Who says cash is king?
Non-cash gifts can have less impact on your current lifestyle.
And, most times appreciated assets receive a fair market value deduction and an elimination of capital gains tax if donated to a public charity.
Below are examples of non-cash assets given or intended to be given to The Community Foundation. The Foundation has also received gifts of copyright, patent payments and works of art. If you have unusual assets to give, please contact Liana Garcia, Director of Gift Planning, at 203-974-1646.

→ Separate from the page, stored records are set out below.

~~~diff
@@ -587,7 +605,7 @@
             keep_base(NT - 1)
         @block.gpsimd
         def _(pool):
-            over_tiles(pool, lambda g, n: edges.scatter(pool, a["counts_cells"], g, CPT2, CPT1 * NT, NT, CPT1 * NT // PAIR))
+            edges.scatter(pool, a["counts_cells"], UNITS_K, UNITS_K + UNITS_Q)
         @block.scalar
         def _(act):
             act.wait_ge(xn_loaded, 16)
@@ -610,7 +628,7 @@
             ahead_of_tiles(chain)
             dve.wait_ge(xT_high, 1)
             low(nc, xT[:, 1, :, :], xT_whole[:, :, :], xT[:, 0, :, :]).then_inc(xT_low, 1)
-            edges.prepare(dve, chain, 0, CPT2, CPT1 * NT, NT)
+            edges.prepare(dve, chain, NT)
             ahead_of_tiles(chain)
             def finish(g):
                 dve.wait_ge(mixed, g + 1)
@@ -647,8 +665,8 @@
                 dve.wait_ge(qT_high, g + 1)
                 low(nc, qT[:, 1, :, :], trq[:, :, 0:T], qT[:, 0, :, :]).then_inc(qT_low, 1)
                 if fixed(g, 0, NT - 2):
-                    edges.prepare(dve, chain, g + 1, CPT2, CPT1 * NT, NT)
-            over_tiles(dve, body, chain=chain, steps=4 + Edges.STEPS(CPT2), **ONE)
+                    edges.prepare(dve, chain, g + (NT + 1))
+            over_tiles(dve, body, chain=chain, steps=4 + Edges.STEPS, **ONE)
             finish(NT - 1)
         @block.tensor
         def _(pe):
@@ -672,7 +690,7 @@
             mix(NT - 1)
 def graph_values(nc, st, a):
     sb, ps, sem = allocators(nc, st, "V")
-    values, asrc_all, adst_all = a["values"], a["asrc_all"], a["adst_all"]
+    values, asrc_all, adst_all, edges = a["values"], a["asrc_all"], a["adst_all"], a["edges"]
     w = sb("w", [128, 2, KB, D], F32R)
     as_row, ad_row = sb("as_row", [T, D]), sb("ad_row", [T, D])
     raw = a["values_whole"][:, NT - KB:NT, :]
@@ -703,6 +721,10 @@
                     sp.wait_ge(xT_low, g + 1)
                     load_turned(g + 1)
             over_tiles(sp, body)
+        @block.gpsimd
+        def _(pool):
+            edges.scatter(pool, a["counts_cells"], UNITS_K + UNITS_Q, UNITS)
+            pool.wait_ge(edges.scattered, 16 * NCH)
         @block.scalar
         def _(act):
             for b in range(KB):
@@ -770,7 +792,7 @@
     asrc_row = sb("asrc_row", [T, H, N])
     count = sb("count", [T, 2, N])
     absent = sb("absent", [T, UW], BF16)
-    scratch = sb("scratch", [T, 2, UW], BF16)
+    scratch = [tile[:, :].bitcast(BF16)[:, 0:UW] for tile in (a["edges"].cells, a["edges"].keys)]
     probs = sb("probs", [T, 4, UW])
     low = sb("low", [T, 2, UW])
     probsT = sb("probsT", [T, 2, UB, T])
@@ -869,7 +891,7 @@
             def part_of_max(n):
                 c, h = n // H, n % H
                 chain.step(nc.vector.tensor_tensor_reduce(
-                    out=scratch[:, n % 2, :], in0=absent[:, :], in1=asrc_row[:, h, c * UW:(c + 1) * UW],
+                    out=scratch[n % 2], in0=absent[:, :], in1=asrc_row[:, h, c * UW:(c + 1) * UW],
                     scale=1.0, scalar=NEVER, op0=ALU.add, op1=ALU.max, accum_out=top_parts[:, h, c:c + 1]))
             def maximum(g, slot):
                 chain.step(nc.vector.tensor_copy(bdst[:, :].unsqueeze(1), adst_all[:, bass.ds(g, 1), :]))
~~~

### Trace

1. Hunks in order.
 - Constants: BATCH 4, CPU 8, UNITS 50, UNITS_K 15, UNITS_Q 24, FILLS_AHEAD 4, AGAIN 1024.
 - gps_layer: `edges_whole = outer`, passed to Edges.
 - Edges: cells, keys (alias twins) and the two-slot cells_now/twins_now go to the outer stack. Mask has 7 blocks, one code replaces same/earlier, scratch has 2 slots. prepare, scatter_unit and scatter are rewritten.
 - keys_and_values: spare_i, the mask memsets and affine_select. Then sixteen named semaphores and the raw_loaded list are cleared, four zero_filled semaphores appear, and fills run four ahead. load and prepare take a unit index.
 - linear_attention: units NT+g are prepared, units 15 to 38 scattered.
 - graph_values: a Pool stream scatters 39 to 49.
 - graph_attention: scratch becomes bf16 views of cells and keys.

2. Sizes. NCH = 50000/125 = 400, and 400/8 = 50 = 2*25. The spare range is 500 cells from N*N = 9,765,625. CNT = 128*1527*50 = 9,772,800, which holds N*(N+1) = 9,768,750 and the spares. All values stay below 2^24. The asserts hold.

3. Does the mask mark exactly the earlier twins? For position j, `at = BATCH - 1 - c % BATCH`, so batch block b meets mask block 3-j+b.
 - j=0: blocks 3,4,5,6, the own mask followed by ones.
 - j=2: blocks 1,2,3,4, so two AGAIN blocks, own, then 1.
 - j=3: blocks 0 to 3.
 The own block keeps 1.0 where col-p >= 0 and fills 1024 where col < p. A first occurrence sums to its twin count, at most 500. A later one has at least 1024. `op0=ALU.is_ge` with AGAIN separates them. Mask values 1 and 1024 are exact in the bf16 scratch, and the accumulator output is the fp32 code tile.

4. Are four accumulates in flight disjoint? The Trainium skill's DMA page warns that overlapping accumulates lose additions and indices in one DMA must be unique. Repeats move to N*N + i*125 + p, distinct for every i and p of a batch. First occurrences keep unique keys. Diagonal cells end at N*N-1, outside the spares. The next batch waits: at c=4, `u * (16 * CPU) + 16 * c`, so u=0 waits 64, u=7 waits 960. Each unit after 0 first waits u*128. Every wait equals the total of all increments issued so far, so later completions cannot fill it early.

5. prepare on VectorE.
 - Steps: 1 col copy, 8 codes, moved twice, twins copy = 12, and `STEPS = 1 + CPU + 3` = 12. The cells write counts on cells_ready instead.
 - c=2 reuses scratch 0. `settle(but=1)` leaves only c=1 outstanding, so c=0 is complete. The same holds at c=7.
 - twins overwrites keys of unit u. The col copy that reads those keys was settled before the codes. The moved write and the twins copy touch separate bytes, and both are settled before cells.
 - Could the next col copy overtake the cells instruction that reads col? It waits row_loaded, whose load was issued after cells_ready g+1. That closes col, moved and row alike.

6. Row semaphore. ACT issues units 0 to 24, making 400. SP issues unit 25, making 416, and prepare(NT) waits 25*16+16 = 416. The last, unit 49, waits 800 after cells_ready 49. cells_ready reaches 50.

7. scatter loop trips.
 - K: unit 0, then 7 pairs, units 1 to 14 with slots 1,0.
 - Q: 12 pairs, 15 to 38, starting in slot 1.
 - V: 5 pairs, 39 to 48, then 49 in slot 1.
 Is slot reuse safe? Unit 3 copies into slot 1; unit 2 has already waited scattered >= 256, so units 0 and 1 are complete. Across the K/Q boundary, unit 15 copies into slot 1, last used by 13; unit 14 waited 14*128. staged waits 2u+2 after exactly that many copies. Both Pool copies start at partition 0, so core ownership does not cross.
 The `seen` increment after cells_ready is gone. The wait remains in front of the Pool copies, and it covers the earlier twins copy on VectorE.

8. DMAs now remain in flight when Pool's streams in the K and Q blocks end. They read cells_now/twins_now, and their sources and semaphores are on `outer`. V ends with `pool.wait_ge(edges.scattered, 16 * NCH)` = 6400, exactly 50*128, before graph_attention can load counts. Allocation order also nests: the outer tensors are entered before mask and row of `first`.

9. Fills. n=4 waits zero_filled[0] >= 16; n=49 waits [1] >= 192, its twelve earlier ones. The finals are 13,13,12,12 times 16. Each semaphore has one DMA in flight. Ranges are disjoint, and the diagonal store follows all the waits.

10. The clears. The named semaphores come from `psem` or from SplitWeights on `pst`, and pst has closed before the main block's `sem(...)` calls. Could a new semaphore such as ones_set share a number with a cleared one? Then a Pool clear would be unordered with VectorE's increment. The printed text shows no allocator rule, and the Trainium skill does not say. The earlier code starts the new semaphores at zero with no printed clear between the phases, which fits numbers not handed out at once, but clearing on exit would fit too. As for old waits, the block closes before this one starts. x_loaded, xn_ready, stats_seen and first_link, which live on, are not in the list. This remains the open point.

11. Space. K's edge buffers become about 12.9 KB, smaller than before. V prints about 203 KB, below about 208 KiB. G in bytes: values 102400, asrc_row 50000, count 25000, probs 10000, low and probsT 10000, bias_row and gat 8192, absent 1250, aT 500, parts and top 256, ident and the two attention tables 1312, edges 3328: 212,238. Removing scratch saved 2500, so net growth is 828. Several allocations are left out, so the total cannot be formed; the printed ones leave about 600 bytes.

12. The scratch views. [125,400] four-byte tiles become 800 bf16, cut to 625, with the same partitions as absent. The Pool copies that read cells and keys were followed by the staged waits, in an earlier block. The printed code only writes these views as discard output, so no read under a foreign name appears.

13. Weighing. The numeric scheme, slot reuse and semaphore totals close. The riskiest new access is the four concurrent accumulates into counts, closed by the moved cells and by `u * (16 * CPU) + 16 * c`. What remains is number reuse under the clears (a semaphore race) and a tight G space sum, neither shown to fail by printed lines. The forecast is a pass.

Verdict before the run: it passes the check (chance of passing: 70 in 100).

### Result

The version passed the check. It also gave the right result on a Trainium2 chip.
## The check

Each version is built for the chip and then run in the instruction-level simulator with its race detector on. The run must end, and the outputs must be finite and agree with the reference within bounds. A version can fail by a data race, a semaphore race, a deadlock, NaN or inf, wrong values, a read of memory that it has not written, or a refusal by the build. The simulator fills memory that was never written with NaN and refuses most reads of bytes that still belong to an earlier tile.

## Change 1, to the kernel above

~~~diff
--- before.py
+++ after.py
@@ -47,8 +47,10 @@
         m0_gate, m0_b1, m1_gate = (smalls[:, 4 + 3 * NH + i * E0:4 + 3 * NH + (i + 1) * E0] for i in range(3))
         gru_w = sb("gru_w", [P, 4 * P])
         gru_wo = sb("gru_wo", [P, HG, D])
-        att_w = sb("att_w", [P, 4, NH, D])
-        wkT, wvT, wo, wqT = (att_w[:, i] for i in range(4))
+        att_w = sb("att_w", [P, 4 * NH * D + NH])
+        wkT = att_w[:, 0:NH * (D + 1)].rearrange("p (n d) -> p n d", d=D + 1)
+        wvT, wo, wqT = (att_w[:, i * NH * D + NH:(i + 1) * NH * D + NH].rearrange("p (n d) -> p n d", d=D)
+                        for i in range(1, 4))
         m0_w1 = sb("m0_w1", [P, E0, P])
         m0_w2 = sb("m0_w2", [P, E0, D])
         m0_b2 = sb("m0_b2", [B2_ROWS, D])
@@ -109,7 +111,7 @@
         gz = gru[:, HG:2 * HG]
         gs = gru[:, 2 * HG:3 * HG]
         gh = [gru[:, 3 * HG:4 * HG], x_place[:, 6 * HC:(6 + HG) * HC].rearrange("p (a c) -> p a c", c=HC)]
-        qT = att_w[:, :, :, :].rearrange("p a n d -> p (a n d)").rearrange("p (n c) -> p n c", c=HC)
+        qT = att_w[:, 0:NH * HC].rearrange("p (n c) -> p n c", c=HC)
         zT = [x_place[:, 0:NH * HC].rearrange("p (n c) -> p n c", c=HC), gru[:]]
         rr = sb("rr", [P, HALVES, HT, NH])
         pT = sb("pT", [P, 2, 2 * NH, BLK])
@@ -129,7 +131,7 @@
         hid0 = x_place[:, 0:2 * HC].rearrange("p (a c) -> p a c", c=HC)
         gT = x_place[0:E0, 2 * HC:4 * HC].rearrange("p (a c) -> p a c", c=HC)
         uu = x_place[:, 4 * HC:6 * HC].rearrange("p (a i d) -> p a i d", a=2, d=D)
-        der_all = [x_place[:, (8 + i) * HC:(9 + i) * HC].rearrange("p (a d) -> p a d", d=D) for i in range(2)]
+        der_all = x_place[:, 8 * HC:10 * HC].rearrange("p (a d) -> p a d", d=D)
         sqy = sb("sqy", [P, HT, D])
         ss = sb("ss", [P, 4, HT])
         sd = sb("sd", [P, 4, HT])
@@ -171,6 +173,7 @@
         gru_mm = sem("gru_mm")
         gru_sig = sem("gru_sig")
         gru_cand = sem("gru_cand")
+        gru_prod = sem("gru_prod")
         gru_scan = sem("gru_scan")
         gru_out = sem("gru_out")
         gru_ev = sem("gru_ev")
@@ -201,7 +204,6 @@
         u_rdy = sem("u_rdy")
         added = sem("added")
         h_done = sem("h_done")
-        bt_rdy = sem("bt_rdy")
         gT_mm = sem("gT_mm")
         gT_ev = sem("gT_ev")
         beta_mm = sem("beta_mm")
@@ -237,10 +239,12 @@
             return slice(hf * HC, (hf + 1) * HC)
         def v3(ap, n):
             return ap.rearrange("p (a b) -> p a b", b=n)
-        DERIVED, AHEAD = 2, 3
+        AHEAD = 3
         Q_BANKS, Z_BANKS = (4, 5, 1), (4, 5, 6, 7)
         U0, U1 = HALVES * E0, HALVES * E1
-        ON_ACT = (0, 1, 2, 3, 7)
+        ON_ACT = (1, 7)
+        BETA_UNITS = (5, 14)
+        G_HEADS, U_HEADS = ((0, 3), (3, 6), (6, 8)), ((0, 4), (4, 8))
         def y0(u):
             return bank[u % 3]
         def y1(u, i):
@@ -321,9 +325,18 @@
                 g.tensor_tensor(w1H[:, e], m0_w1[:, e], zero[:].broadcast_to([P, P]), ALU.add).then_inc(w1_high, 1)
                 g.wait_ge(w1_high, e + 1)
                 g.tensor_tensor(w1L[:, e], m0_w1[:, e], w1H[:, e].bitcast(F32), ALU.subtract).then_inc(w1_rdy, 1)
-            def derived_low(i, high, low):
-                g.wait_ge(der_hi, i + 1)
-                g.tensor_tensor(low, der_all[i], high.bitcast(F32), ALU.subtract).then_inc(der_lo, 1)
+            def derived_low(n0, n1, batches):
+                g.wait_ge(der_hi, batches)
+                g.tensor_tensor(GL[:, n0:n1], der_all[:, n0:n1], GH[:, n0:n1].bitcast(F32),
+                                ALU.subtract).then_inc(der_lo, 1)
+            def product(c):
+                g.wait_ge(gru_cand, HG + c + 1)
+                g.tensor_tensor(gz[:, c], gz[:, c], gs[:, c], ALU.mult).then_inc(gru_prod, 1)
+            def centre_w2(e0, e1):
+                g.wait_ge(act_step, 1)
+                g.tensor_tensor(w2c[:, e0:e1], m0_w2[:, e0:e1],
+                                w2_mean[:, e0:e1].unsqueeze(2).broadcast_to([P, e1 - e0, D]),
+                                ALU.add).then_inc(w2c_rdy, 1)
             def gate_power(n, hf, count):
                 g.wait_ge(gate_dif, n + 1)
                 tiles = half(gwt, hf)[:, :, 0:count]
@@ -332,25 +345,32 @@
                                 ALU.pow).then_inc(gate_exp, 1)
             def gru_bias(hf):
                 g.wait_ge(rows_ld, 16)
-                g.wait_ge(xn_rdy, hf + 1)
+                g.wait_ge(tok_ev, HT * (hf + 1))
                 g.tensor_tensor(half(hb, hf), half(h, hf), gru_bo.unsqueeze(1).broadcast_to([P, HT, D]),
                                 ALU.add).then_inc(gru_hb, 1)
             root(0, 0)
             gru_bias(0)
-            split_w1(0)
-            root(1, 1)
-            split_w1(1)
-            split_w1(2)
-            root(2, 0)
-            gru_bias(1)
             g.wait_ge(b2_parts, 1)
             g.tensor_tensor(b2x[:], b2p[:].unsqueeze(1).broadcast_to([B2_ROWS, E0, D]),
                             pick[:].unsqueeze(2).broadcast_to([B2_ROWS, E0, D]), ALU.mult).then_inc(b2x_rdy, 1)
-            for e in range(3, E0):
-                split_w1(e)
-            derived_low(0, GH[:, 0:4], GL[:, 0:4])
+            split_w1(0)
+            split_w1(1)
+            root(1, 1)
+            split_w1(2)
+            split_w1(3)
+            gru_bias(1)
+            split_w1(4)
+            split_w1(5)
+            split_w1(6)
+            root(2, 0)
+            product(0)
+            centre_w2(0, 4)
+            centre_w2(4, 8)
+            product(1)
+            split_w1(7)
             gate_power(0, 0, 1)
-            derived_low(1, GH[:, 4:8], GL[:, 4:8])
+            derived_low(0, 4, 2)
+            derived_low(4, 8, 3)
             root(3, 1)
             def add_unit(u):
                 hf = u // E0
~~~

The second fund Helen Jones created at The Community Foundation was by bequest and established with proceeds from the sale of her home. Since it was created in 2011, the Helen W. Jones Fund has distributed more than $500,000 in grants to local nonprofits including Emerge Connecticut, Beth-El Center in Milford and Columbus House in New Haven.
A pioneer in the local community for environmental preservation and education, Elizabeth Hird donated Outer Island off the coast of Branford to the U.S. Fish and Wildlife Service. Shortly before her death in 2002, she created the Outer Island Education and Research Fund at The Community Foundation and made a bequest of her house in Killingworth. Per her instructions, proceeds from the sale of her home were added to the Fund, which supports environmental education and scientific research programs and assures the well-being of migratory birds and other species.
If you’ve attended a Yale football game, you’ve likely seen Christopher Getman riding in his 1941 Packard Woodie with beloved companion and Yale mascot, Handsome Dan. Chris intends to leave both the Woodie and a 1929 Packard Phaeton to The Foundation through a Charitable Remainder Trust (CRT). The Christopher & Toddie (Evelyn) Getman Fund will be the beneficiary of the CRT to support the arts, with particular emphasis on the New Haven Symphony Orchestra.
The Robert B. Dodds Estate Fund at The Community Foundation was created in 1996 with the sale of stock from a privately-held company. Per Robert’s wishes,
14 organizations received grant distributions from the Dodds Estate Fund over a period of five years. When all was said and done, over $13 million was granted to nonprofits, largely in support of youth and education.